Samstag, 29.12.07 11:08 Uhr
Alter: 10 Jahre
Kategorie: Pressespiegel
Von: Christian Zimmermann

Stellen Sie sich vor, sie brauchen die Feuerwehr - und sie kommt nicht.

Foto: Stihl024 / PIXELIO

Nicht, weil sie keine Freiwilligen oder keine Autos hätte, sondern weil diese Freiwilligen die Fahrzeuge nicht fahren dürfen. Absurd? Das Szenario könnte zur Wirklichkeit werden.
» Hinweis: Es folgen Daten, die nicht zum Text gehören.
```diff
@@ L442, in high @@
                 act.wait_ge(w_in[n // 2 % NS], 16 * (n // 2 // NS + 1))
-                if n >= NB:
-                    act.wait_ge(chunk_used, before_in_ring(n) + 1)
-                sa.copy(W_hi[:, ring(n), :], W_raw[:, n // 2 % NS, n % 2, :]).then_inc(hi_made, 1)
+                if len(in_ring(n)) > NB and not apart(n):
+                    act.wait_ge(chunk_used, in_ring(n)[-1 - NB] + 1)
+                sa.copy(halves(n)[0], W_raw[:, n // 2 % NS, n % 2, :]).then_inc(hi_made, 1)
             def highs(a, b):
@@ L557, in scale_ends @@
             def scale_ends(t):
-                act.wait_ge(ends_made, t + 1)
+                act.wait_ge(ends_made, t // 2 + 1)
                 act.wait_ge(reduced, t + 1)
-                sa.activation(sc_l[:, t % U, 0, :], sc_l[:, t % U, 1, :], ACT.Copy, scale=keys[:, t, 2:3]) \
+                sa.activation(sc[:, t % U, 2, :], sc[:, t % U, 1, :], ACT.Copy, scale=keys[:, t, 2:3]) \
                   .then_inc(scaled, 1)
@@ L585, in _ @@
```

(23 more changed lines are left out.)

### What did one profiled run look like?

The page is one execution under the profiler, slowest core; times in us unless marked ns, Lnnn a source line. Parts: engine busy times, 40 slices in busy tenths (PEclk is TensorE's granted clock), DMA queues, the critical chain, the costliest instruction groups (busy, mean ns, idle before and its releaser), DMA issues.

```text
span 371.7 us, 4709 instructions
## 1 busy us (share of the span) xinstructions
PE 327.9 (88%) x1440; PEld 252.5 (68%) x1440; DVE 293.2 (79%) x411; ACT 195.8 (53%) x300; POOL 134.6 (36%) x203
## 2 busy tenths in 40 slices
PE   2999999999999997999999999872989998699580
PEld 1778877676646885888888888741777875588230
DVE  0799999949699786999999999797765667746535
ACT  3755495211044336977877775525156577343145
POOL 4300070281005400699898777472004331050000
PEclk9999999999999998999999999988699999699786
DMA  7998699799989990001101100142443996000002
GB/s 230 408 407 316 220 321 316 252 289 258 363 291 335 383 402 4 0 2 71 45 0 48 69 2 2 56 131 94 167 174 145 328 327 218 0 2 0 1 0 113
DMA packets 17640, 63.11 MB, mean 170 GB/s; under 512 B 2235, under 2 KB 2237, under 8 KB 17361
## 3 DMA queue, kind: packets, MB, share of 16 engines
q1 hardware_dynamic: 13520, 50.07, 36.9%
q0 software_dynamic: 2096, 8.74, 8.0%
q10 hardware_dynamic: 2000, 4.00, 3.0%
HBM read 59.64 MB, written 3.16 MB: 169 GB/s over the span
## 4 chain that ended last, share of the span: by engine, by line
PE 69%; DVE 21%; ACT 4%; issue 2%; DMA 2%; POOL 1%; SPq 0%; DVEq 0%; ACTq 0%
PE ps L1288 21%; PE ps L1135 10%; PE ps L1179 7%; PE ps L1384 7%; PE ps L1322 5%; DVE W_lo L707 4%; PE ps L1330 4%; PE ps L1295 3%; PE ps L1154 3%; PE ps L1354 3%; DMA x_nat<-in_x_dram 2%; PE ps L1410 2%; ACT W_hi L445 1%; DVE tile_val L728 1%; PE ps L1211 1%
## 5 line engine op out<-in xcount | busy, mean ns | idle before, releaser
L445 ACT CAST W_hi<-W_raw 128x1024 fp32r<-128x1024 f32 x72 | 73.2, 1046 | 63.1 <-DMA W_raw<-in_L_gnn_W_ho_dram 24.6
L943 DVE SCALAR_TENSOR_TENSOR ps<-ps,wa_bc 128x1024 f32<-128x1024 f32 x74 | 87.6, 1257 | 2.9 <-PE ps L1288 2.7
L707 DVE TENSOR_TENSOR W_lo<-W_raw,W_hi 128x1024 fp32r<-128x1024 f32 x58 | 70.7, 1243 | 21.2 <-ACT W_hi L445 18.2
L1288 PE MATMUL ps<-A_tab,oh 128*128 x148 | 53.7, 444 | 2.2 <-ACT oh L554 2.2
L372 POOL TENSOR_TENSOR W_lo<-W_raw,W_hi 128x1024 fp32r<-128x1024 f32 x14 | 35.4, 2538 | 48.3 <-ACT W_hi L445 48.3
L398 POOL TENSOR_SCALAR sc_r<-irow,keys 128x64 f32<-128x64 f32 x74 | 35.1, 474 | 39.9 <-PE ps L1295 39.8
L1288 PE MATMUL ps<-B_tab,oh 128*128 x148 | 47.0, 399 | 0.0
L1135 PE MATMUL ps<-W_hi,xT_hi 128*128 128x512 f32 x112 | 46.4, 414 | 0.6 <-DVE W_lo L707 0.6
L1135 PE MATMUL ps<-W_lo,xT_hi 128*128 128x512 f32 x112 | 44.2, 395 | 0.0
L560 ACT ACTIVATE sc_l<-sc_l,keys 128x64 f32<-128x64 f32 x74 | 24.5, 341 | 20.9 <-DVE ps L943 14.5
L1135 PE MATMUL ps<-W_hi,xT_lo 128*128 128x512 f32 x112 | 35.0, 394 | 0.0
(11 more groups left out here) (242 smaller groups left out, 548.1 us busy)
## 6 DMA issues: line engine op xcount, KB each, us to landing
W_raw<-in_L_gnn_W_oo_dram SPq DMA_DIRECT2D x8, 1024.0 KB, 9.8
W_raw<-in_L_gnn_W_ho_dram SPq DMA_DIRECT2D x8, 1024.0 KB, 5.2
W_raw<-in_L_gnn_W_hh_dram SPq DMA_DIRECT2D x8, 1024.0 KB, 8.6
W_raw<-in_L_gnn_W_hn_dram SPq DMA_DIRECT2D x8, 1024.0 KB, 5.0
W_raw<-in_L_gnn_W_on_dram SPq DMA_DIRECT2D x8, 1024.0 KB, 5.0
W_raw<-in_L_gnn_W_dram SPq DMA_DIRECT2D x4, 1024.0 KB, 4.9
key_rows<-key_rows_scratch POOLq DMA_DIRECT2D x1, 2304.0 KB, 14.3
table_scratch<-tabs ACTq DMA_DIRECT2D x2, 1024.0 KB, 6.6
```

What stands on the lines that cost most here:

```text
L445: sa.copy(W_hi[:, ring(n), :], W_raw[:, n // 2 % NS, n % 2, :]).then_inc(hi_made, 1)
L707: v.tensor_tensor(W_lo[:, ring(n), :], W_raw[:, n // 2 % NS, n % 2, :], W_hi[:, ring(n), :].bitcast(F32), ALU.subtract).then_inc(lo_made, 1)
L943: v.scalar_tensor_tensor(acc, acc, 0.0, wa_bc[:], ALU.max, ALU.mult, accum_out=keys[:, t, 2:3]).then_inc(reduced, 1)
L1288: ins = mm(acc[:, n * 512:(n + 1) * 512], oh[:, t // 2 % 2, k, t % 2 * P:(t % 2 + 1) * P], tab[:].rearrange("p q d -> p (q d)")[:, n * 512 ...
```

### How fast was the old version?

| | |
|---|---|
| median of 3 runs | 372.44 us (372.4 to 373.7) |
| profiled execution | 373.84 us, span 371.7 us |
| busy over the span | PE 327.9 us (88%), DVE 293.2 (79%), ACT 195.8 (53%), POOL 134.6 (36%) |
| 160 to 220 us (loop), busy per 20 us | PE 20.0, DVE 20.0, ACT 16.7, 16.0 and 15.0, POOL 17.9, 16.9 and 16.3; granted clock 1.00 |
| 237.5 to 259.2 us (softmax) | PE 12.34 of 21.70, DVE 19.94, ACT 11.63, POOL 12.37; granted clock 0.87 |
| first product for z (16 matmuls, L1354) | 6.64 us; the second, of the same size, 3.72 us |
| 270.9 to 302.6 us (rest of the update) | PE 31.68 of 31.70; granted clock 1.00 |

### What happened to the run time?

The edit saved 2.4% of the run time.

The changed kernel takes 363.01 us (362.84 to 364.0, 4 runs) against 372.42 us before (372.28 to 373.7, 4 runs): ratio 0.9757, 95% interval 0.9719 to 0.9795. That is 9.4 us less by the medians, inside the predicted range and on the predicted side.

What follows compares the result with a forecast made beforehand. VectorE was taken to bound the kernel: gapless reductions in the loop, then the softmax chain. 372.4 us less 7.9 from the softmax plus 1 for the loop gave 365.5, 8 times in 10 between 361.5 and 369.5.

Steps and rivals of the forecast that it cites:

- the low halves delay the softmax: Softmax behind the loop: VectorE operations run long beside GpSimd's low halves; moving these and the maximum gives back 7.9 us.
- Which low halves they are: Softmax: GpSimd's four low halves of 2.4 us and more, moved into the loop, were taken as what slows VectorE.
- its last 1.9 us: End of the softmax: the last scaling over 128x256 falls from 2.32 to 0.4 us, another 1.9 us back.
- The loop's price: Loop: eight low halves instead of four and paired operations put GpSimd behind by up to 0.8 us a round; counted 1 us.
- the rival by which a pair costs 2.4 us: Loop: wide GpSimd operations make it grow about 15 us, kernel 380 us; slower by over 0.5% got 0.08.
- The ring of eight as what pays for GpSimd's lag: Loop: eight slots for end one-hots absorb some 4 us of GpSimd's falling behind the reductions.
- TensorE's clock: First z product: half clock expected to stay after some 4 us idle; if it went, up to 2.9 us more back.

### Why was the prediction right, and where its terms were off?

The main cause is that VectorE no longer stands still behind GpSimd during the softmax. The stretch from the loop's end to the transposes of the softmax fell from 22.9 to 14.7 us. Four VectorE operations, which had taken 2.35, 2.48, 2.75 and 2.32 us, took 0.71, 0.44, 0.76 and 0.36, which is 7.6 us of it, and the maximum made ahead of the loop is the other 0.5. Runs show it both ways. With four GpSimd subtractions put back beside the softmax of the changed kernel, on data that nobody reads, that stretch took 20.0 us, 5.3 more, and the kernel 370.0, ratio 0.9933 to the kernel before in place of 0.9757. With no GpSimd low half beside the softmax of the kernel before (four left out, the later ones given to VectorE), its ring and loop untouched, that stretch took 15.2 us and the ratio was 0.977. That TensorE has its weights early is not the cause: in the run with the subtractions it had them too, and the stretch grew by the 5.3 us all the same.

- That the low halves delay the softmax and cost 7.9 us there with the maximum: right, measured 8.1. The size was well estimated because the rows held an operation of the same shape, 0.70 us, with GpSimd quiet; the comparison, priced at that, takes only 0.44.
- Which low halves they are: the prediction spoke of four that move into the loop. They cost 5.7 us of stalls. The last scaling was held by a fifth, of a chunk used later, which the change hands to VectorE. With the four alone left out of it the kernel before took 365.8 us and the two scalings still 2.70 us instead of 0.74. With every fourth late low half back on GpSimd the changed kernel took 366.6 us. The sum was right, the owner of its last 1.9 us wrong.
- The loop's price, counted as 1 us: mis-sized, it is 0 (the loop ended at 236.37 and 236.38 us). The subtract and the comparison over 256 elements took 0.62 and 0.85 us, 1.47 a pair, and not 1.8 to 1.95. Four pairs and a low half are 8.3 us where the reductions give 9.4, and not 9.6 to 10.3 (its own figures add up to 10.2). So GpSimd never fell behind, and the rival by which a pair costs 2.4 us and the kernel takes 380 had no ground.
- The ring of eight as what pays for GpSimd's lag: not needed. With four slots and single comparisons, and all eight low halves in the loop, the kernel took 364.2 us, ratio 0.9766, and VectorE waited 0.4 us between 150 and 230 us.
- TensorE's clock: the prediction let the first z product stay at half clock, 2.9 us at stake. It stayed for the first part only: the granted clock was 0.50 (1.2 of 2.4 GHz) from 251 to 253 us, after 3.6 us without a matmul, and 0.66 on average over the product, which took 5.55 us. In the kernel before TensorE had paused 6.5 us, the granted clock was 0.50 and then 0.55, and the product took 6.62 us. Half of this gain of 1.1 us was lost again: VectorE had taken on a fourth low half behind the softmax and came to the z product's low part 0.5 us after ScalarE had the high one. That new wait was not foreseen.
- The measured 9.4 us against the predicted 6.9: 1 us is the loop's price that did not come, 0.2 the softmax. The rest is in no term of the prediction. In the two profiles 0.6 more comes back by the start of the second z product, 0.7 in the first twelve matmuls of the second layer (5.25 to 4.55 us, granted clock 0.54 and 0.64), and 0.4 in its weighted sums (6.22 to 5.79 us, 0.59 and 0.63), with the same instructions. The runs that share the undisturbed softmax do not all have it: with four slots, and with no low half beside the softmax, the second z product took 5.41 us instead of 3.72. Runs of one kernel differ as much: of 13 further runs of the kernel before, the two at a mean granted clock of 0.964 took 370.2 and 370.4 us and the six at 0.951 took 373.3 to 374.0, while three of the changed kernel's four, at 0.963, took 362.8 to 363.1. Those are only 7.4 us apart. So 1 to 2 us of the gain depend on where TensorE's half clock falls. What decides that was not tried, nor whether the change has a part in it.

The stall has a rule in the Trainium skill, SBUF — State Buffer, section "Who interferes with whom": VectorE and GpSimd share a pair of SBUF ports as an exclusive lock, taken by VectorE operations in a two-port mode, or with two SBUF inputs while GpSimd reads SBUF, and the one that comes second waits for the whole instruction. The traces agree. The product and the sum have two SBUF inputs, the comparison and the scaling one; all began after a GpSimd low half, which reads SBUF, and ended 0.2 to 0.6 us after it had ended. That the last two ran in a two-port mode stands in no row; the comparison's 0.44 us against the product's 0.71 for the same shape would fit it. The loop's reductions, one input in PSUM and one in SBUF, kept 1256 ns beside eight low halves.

Dies wurde einmal mehr am vergangenen Donnerstag bei der Jahreshauptversammlung der Feuerwehr Kleinlangheim deutlich. Jugendleiter Dieter Brunner brachte das Thema aufs Tapet. "Ich mache mit der Jugendgruppe Ausbildung und gebe einem meiner Jugendleiter den Auftrag, dafür das Einsatzfahrzeug hinter das Haus zu fahren", sagt er. Was er ernte, sei ein Schulterzucken und die Antwort: "Können täte ich schon aber dürfen darf ich nicht." Der Grund: Immer weniger Feuerwehrleute haben die erforderliche Fahrerlaubnis für die Einsatzfahrzeuge.

Ein Problem, mit dem Kleinlangheim nicht alleine da steht und das sich in Zukunft noch verschärfen dürfte, erklärte Kreisbrandrat Roland Eckert in der Versammlung. Das liege an der Einführung der EU-Führerscheine. Durften früher Besitzer eines Führerscheines der Klasse III Fahrzeuge bis zu einem Gewicht von 7,5 Tonnen fahren, gilt der neue Pkw-Führerschein der Klasse B lediglich noch für Fahrzeuge mit einem zulässigen Gesamtgewicht von 3,5 Tonnen. Viele auch der kleineren Einsatzfahrzeuge überschreiten dieses Gewicht. Erforderlich wäre mindestens der Führerschein Klasse C.

Noch problematischer werde es bei den großen Einsatzfahrzeugen der Wehren, berichtete Eckert. Meist seien nur noch ältere Feuerwehrleute im Besitz der alten Führescheinklasse 2. Den neuen Lkw-Führerschein der Klassen CE, C1 oder gar C1E würden nur noch wenige Feuerwehrleute machen, meist dann, wenn sie ihn aus beruflichen Gründen benötigen. Grund seien die hohen Kosten zwischen 5000 und 7000 Euro für diese Fahrerlaubnis.

Man habe seitens der Feuerwehrverbände bereits bei der Einführung der neuen Führerscheinklassen auf die drohenden Problematik hingewiesen und Lösungen in Form einer Ausnahmegenehmigung gefordert, sei aber bei den zuständigen Politikern auf Unverständnis und taube Ohren gestoßen.

Die Folgen, so Eckert, müssten die Gemeinden tragen und das könne teuer werden. Die Kommunen seien für die Sicherstellung des Brandschutzes zuständig und müssten dann auch die Kosten für die Führerscheine der Freiwilligen übernehmen.